**DIRECTIONS FOR THIS TASK**
Taking each line of the material below in turn, count those containing the string "range". Provide the number alone.
GIVEN RECORDS Block Start
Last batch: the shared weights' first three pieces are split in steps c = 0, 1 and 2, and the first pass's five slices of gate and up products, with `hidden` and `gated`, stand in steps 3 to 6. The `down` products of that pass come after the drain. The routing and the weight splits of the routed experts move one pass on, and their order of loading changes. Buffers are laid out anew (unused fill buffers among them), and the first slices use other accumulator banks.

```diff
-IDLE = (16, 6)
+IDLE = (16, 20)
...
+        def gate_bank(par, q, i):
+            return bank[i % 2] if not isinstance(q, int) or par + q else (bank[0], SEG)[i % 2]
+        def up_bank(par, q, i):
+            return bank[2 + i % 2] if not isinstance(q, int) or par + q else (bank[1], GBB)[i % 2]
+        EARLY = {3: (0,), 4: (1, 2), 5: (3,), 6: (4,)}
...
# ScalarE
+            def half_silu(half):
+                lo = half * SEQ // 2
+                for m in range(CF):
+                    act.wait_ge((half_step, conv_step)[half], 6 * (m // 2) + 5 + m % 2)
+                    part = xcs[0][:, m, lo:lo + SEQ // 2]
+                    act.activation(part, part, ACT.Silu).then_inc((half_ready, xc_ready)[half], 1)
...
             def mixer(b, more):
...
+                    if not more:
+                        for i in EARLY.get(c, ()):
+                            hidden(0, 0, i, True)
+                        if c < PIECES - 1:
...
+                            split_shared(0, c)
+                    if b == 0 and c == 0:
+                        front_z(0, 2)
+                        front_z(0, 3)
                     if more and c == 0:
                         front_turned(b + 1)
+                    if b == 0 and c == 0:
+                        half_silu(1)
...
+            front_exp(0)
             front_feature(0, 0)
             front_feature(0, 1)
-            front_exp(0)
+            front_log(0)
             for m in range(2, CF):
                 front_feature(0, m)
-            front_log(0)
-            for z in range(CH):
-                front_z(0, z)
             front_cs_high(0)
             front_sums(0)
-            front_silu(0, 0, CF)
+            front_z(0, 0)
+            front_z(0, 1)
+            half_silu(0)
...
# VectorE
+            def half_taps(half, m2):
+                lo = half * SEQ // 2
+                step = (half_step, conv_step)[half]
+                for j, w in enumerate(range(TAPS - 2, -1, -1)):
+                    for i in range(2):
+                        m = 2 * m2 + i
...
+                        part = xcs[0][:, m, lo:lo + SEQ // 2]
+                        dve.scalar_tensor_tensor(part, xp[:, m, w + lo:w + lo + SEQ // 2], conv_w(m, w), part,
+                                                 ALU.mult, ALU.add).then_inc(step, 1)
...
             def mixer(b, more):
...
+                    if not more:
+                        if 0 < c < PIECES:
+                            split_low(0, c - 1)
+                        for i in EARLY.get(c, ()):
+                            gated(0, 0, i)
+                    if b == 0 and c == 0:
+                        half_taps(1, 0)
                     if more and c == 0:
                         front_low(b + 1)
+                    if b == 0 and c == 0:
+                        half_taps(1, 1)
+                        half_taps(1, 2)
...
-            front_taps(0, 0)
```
GIVEN RECORDS Block End
**OUTPUT FOR THIS TASK**
5